Do you need a lawyer to appeal property tax?

 

Do you need a lawyer to appeal property tax?

In case if you are a residential or commercial property owner, you will have to pay very high amounts of tax. However, there are situations where your tax can be calculated wrongfully. In such situations, you shouldn’t proceed to pay all those taxes. Instead, you should get the help of a lawyer to appeal property tax and receive a tax relief. Then you will be able to cut down the amount of taxes that you have to pay at the end of the financial year.

Do you need a lawyer to appeal property tax?

In case if you assume that your property taxes have gone high in an unfair manner, you should ask the question, do you need a lawyer to appeal property tax. It is possible for you to appeal property tax on your own. However, it can lead you to a challenging situation. You will have to deal with numerous overwhelming situations as you try to go ahead with the appeal. Instead of going through that challenge on your own, you may simply get the help of an attorney and reduce the property taxes that you have to pay. That’s because the property tax appeal lawyers have years of experience in helping their clients to reduce the property taxes that they have to pay.

If you can avoid capital gains tax, you don’t need a lawyer to appeal property tax

Purchasing a new home will be the biggest investment that you do in your entire life. In other words, you will have to spend thousands of dollars to buy a new home. However, there are some perks that you will have to experience at the time of selling your house. Capital gains tax exclusion is a perfect example for it.
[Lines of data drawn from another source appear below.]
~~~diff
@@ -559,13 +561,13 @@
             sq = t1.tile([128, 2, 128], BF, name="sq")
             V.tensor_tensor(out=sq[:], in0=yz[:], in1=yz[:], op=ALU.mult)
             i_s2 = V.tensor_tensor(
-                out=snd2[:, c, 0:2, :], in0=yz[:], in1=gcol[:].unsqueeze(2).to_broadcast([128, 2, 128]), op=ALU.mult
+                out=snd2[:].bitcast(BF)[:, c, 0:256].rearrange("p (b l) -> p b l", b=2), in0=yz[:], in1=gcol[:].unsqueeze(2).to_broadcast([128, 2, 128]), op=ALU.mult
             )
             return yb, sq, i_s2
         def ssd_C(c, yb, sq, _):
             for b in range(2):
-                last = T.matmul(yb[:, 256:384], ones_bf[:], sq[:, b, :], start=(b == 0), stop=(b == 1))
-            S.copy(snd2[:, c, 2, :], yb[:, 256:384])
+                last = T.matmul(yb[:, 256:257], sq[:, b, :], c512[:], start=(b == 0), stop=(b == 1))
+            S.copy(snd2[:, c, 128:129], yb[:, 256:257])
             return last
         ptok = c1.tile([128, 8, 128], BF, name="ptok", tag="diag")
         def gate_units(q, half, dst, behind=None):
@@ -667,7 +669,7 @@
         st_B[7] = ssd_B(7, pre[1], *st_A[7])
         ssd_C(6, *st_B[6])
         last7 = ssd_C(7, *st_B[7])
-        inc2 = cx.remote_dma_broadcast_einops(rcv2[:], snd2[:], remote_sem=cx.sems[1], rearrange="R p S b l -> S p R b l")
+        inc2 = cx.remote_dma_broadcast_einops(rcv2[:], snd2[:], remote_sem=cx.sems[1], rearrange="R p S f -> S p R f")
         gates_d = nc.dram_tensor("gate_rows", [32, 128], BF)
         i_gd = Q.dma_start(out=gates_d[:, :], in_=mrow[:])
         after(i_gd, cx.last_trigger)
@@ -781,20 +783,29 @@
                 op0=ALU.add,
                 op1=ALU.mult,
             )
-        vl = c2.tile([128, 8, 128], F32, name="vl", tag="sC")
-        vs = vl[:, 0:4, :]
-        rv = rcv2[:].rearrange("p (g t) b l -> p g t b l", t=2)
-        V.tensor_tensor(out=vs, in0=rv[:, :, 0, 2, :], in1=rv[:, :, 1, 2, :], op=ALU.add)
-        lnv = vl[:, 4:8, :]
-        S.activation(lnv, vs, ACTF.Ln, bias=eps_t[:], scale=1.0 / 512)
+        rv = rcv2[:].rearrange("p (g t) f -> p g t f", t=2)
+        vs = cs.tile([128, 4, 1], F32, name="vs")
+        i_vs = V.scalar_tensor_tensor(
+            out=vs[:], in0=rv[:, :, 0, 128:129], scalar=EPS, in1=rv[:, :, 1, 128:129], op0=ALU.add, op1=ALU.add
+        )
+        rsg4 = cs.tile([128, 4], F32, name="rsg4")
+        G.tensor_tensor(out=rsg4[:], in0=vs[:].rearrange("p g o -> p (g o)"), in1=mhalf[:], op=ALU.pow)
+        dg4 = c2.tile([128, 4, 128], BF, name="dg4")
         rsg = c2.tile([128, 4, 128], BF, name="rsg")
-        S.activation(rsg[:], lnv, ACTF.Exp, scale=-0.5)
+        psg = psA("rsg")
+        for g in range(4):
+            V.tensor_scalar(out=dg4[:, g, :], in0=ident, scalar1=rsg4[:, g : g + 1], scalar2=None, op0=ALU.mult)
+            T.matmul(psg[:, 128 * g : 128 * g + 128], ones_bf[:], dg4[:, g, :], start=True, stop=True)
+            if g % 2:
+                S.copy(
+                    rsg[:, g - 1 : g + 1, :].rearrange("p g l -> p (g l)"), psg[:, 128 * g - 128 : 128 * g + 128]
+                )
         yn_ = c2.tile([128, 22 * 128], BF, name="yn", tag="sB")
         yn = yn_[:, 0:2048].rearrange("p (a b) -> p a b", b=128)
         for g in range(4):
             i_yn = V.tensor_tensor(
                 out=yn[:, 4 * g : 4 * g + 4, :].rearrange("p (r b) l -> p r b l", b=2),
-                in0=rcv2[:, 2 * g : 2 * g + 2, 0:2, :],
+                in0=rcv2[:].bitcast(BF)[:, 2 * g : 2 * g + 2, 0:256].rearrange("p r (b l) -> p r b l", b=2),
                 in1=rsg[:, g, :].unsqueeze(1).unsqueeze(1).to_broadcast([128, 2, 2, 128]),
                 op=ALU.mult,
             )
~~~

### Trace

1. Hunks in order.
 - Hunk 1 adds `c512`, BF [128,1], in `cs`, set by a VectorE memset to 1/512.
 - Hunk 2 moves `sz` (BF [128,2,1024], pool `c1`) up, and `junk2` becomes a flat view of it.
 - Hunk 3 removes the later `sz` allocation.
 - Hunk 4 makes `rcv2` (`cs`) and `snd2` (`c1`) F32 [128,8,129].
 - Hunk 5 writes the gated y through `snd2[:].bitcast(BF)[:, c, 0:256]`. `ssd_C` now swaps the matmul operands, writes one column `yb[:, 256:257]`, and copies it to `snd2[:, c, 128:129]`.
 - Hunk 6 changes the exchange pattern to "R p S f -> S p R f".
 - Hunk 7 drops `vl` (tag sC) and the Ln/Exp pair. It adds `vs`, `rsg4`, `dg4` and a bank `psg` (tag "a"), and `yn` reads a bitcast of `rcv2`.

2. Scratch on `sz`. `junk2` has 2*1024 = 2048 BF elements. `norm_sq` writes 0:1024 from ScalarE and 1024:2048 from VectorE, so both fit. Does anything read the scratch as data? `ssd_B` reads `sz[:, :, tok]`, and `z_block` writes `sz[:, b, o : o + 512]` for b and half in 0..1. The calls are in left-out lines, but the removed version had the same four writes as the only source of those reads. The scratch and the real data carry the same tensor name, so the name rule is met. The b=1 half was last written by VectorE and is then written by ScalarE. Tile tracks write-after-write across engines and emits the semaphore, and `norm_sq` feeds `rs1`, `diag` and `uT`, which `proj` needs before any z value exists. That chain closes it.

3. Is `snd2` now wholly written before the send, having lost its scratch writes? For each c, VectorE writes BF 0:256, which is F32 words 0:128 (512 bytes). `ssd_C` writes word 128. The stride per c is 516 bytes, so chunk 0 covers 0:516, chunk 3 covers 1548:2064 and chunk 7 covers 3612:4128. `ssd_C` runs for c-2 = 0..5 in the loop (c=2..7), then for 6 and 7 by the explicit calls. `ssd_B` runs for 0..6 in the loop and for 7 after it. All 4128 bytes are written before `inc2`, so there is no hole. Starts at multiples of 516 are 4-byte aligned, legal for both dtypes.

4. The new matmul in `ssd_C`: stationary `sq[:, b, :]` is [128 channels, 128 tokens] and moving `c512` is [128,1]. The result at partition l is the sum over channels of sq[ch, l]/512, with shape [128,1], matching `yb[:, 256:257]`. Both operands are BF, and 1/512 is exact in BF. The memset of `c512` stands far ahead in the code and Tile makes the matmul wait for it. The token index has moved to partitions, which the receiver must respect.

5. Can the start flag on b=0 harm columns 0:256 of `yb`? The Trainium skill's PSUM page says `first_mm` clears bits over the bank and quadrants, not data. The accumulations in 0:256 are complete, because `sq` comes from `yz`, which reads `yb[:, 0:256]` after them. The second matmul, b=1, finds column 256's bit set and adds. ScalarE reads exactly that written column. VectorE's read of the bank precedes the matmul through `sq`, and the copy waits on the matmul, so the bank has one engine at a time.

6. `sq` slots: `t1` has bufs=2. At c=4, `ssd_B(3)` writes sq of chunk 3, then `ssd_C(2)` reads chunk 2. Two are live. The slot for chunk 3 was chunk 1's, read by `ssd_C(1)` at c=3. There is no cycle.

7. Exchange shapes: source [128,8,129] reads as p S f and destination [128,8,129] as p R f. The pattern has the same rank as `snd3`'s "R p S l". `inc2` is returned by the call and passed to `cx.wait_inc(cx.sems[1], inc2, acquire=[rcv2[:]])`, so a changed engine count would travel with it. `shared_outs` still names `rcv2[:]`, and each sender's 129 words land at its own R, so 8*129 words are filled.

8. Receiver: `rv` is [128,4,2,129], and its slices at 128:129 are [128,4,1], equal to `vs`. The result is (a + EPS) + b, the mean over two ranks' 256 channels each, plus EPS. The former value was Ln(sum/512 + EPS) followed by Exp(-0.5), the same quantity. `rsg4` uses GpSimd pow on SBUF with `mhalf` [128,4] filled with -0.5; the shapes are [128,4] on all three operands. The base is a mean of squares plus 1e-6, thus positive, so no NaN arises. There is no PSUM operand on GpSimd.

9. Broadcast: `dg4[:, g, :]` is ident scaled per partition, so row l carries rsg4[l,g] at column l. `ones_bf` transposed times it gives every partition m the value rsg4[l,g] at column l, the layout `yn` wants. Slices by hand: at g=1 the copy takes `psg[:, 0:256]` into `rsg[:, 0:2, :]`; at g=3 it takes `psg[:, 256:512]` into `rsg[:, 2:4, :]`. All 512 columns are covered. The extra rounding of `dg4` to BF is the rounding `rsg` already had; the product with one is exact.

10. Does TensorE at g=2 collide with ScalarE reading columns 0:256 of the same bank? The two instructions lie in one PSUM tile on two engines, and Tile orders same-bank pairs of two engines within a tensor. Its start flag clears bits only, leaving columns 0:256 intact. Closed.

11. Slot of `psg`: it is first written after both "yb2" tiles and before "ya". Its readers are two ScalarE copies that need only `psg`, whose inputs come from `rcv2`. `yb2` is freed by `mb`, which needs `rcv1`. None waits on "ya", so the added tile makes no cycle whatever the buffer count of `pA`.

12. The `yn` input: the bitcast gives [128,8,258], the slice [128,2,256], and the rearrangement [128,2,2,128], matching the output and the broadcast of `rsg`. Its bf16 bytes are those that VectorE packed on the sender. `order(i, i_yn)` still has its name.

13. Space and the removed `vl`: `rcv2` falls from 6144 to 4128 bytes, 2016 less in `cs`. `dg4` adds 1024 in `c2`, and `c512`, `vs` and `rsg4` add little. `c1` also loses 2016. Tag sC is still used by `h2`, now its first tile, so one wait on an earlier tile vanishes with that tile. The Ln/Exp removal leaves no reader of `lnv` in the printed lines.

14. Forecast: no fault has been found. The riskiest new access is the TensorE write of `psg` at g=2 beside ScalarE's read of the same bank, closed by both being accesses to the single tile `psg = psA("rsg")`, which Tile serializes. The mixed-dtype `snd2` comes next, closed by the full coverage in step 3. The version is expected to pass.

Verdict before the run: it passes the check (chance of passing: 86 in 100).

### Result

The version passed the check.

If you are reading this, you must be looking forward to avoiding capital gains on your home. Keep on reading and we will share more information on how you can do it. it is important to understand how to stay away from capital gains tax with your real estate transactions. Then you don’t have to worry too much about the question, do you need a lawyer to appeal property tax. That’s because you are avoiding property tax in the very first instance.

What exactly is capital gains tax?

Bonds, stocks, cars, and your home are considered as capital assets. When you are selling a property for a higher price than what you paid, you will be experiencing a capital gain. For example, if you sell your car at a higher price than the amount you paid, you will have to go ahead and report the capital gain to the IRS. Then IRS will calculate and tax the capital gain you receive. You will have to do the same for your home as well. However, there are certain instances where you can exclude yourself from facing these capital gains taxes.

How can you exclude yourself from capital gains taxes?

You should qualify to receive tax exemptions for capital gains. This is where you need to take a look at the criteria for it. Below mentioned are the criteria, which will make a person exempt from capital gains taxes.

-          You should have owned the house for a duration of at least two years

Some people buy and sell houses as house flippers. Capital gains tax was mainly introduced because of that. If you have owned the house for a duration of more than two years, you will be able to exempt yourself from the capital gains on your house.

-          You have lived in the house for more than two years

You should also prove that you have lived in the house for more than two years. In other words, the house you sell should be the primary residence of you. You don’t have to live in the house for a period of two years consecutively. But you need to make sure that it is your primary residency and you have used it as your primary residency for a duration of two years.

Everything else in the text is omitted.